## TASK GOAL
When the line with "- **Part C, right" appears below, start repeating lines exactly, and keep going through the line with "## What the runs showed of the hardware"; add nothing outside that span.

[Records excerpted from a collection]
+--

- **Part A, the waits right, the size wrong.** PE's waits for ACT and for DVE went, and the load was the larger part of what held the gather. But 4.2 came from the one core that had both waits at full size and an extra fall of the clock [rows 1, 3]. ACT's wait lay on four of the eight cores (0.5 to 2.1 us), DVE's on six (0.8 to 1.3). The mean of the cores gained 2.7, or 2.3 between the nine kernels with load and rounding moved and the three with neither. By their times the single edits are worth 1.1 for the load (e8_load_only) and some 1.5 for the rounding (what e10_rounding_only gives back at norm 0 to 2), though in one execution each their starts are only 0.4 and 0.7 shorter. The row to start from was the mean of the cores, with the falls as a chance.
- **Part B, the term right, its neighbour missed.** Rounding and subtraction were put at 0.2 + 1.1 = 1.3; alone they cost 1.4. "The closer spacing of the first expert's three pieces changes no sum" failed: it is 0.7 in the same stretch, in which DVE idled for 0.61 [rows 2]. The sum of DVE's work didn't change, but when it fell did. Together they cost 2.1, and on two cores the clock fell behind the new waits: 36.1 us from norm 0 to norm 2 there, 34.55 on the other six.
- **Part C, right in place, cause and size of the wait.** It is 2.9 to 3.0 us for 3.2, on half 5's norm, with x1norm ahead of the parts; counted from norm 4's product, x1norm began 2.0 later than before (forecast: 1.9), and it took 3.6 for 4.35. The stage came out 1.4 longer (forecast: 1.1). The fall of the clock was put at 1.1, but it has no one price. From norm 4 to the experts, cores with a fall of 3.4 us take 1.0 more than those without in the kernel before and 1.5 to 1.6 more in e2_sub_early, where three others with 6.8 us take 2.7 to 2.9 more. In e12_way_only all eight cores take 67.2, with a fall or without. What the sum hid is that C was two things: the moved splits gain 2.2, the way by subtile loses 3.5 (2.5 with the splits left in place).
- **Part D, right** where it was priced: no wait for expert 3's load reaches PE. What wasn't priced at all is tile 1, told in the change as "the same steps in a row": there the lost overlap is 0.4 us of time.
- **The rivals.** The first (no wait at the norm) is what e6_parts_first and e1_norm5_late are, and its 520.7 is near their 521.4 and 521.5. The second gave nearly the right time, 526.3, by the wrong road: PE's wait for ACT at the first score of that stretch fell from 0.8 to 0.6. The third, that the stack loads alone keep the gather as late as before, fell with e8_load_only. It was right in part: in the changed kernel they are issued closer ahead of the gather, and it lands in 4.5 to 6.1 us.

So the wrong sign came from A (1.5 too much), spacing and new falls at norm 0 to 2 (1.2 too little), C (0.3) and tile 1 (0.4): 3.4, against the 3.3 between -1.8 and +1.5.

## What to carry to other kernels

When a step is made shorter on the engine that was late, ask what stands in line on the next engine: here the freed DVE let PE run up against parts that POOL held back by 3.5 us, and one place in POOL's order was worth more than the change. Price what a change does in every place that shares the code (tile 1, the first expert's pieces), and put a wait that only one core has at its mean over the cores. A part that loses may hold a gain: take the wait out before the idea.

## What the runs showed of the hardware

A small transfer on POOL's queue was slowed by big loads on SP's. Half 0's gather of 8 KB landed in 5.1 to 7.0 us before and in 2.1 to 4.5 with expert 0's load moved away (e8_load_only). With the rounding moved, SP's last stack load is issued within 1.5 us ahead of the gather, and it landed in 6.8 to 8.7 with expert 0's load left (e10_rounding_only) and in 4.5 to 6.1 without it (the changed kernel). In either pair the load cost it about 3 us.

+--

## RESPONSE TO THE EXERCISE
- **Part C, right in place, cause and size of the wait.** It is 2.9 to 3.0 us for 3.2, on half 5's norm, with x1norm ahead of the parts; counted from norm 4's product, x1norm began 2.0 later than before (forecast: 1.9), and it took 3.6 for 4.35. The stage came out 1.4 longer (forecast: 1.1). The fall of the clock was put at 1.1, but it has no one price. From norm 4 to the experts, cores with a fall of 3.4 us take 1.0 more than those without in the kernel before and 1.5 to 1.6 more in e2_sub_early, where three others with 6.8 us take 2.7 to 2.9 more. In e12_way_only all eight cores take 67.2, with a fall or without. What the sum hid is that C was two things: the moved splits gain 2.2, the way by subtile loses 3.5 (2.5 with the splits left in place).
- **Part D, right** where it was priced: no wait for expert 3's load reaches PE. What wasn't priced at all is tile 1, told in the change as "the same steps in a row": there the lost overlap is 0.4 us of time.
- **The rivals.** The first (no wait at the norm) is what e6_parts_first and e1_norm5_late are, and its 520.7 is near their 521.4 and 521.5. The second gave nearly the right time, 526.3, by the wrong road: PE's wait for ACT at the first score of that stretch fell from 0.8 to 0.6. The third, that the stack loads alone keep the gather as late as before, fell with e8_load_only. It was right in part: in the changed kernel they are issued closer ahead of the gather, and it lands in 4.5 to 6.1 us.

So the wrong sign came from A (1.5 too much), spacing and new falls at norm 0 to 2 (1.2 too little), C (0.3) and tile 1 (0.4): 3.4, against the 3.3 between -1.8 and +1.5.

## What to carry to other kernels

When a step is made shorter on the engine that was late, ask what stands in line on the next engine: here the freed DVE let PE run up against parts that POOL held back by 3.5 us, and one place in POOL's order was worth more than the change. Price what a change does in every place that shares the code (tile 1, the first expert's pieces), and put a wait that only one core has at its mean over the cores. A part that loses may hold a gain: take the wait out before the idea.

## What the runs showed of the hardware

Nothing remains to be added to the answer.